The way to Pau which Mr. Sabin chose may possibly have been the most circuitous, but it was certainly the safest. Although not a muscle of his face had moved, although he had not by any physical movement or speech betrayed his knowledge of the fact, he was perfectly well aware that his little statement as to his future movements was overheard and carefully noted by the tall, immaculately dressed young man who by some strange chance seemed to have been at his elbow since he had left his rooms an hour ago. ”Into the lion's mouth, indeed,” he muttered to himself grimly as he hailed a hansom at the corner and was driven homewards.
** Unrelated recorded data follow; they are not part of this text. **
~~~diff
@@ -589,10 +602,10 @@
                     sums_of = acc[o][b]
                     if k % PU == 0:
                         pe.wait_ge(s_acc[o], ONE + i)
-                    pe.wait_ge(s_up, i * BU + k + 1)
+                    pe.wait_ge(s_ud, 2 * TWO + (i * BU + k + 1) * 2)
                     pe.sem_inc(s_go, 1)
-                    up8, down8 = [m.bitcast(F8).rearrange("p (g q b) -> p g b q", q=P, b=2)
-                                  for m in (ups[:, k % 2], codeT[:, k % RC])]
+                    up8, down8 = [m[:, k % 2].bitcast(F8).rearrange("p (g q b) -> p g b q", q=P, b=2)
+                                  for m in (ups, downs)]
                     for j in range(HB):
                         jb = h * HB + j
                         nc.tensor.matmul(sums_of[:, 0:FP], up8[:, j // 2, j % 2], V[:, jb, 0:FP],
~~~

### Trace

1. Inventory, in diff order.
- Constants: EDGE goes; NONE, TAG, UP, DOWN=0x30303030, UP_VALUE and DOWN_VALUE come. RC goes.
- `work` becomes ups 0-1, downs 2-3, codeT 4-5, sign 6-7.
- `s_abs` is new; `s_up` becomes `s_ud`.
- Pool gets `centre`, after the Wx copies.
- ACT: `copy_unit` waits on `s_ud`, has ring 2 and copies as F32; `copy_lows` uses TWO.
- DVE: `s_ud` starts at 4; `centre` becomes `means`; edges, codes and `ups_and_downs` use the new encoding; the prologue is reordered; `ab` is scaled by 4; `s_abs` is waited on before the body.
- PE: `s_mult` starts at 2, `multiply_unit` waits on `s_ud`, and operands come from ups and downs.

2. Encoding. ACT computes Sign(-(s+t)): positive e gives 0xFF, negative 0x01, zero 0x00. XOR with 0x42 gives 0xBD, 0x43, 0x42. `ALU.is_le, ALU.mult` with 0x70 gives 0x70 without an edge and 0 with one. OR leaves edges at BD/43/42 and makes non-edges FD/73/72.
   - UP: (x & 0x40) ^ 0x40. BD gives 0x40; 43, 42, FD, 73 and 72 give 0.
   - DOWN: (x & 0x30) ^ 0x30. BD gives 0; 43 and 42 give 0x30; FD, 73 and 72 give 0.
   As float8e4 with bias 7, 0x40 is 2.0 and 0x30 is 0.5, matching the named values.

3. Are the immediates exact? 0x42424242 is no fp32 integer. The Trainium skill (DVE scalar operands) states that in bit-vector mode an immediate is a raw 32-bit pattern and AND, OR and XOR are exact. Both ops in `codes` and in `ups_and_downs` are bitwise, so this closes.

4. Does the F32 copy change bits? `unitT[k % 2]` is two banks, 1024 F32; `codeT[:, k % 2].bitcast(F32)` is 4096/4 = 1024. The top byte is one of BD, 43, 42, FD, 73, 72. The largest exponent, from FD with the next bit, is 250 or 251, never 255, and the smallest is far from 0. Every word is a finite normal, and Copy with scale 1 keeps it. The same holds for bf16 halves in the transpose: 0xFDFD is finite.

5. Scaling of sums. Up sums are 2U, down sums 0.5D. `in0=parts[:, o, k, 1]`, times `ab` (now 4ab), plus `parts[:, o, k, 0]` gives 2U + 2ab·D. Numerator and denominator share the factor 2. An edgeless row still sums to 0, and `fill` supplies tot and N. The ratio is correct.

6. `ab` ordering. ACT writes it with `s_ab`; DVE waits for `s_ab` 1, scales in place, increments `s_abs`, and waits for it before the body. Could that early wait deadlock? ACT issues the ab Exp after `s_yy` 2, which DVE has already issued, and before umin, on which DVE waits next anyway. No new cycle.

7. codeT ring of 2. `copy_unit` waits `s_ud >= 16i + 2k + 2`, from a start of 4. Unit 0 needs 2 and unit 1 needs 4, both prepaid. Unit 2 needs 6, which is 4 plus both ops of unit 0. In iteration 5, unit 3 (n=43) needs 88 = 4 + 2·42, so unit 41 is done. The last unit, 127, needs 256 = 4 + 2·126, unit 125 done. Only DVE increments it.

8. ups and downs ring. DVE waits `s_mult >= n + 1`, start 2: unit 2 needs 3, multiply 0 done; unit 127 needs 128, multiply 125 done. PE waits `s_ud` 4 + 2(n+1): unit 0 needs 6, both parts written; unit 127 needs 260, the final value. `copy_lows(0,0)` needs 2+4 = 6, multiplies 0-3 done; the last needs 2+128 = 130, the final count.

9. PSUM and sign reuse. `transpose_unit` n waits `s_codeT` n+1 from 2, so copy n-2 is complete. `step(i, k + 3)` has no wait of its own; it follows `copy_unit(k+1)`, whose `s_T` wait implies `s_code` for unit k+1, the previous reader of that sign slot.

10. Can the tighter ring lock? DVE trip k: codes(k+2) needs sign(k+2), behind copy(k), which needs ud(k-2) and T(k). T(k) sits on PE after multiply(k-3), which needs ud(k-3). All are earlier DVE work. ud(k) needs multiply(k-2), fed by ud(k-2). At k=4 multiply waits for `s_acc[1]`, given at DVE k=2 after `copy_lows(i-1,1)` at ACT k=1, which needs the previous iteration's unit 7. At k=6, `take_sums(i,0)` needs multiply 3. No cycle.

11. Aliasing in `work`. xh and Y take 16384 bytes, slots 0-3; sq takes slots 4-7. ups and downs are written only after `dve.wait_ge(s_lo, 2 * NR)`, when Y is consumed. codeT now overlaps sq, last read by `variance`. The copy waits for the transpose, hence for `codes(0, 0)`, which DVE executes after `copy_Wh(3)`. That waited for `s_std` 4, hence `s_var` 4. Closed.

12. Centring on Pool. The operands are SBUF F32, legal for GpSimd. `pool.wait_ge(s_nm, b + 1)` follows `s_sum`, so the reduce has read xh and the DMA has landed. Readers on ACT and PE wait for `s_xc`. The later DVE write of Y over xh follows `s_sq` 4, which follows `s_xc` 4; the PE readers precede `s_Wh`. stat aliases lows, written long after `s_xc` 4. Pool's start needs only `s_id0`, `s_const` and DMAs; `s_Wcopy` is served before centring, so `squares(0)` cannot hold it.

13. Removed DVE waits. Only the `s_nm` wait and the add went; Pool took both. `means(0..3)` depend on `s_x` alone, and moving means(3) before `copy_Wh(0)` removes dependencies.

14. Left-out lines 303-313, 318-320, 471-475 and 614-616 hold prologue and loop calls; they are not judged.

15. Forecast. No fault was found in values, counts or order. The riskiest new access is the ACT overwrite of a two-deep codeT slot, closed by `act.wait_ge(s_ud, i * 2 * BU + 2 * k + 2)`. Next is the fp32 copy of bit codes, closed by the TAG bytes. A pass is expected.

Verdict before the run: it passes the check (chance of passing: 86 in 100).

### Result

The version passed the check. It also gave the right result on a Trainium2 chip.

The limes of Berlin were very beautiful, but it was not with any immediate idea of sauntering beneath them that a few hours later he was driven to Euston and stepped into an engaged carriage on the Liverpool express. There, with a travelling cap drawn down to his eyes and a rug pulled up to his throat, he sat in the far corner of his compartment apparently enjoying an evening paper--as a matter of fact anxiously watching the platform. He had taken care to allow himself only a slender margin of time. In two minutes the train glided out of the station.
He drew a little sigh of relief--he, who very seldom permitted himself the luxury of even the slightest revelation of his feelings. At least he had a start. Then he unlocked a travelling case, and, drawing out an atlas, sat with it upon his knee for some time. When he closed it there was a frown upon his face.
”America,” he exclaimed softly to himself. ”What a lack of imagination even the sound of the place seems to denote! It is the most ignominious retreat I have ever made.”
”You made the common mistake,” a quiet voice at his elbow remarked, ”of many of the world's greatest diplomatists. You underrated your adversaries.”
Mr. Sabin distinctly started, and clutching at his rug, leaned back in his corner. A young man in a tweed travelling suit was standing by the opposite window. Behind him Mr. Sabin noticed for the first time a narrow mahogany door. Mr. Sabin drew a short breath, and was himself again. Underneath the rug his fingers stole into his overcoat pocket and clasped something cold and firm.
”One at least,” he said grimly, ”I perceive that I have held too lightly. Will you pardon a novice at necromancy if he asks you how you found your way here?”
Felix smiled.
”A little forethought,” he remarked, ”a little luck and a sovereign tip to an accommodating inspector. The carriage in which you are travelling is, as you will doubtless perceive before you reach your journey's end, a species of saloon. This little door”--touching the one through which he had issued--”leads on to a lavatory, and on the other side is a non-smoking carriage. I found that you had engaged a carriage on this train, by posing as your servant. I selected this one as being particularly suited to an old gentleman of nervous disposition, and arranged also that the non-smoking portion should be reserved for me.”
Mr. Sabin nodded. ”And how,” he asked, ”did you know that I meant to go to America?”
Felix shrugged his shoulders and took a seat.